Find the word "range" in the data below and copy each line that holds it.

···

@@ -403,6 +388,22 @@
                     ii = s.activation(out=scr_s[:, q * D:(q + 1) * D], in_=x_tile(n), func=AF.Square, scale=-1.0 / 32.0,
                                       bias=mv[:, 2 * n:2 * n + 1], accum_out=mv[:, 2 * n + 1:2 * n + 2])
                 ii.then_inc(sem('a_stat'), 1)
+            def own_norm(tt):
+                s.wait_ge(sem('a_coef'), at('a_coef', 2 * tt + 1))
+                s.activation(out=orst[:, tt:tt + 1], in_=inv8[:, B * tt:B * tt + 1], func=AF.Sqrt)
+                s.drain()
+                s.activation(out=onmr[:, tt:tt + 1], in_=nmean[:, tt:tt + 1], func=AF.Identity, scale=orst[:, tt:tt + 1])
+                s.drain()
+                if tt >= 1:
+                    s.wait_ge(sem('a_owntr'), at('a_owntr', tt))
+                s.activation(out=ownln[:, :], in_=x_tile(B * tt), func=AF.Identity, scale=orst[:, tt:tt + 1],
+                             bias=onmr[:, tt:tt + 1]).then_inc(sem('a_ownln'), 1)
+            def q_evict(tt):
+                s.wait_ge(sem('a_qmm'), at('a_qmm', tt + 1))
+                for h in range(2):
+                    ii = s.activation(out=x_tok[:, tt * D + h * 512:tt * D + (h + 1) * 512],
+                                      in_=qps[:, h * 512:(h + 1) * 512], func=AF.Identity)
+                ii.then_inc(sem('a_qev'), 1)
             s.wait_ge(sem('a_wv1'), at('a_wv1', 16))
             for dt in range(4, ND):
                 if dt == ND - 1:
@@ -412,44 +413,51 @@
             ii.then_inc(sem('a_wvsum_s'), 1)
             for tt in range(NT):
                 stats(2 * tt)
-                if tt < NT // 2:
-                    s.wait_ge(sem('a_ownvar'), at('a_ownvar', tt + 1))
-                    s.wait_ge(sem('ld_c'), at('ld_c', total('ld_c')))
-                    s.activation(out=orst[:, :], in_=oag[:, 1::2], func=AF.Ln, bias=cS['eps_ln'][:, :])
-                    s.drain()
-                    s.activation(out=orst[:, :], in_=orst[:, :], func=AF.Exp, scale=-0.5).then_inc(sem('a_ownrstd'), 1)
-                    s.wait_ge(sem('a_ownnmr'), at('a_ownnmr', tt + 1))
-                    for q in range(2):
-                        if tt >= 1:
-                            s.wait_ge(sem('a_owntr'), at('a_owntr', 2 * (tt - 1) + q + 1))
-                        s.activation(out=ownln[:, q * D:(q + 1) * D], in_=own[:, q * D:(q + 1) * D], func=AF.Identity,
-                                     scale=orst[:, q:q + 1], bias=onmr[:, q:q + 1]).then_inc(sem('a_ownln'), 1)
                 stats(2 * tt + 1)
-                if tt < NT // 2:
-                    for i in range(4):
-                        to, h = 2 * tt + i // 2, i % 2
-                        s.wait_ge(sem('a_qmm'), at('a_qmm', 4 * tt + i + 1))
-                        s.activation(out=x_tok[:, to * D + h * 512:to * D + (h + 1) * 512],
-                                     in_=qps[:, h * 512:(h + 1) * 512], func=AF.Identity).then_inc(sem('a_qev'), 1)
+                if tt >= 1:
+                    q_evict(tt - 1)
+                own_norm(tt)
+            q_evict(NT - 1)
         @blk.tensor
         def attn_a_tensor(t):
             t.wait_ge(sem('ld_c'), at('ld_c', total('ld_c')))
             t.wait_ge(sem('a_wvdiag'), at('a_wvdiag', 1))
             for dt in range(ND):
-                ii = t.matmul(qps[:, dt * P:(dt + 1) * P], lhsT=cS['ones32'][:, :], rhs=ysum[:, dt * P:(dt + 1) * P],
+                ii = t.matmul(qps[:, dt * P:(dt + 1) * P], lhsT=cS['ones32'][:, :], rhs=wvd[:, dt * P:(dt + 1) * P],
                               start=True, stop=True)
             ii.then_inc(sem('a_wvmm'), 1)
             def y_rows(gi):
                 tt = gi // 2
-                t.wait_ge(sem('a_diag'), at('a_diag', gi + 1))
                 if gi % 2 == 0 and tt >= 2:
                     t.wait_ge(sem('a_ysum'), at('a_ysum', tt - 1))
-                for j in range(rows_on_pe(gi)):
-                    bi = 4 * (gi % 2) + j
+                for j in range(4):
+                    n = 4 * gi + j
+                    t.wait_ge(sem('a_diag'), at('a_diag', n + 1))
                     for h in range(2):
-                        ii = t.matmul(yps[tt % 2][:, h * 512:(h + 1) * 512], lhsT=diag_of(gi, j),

···

- [Your response]:
+                for h in range(2):
             for dt in range(4, ND):
             for tt in range(NT):
-                    for q in range(2):
-                    for i in range(4):
             for dt in range(ND):
-                for j in range(rows_on_pe(gi)):
+                for j in range(4):
                     for h in range(2):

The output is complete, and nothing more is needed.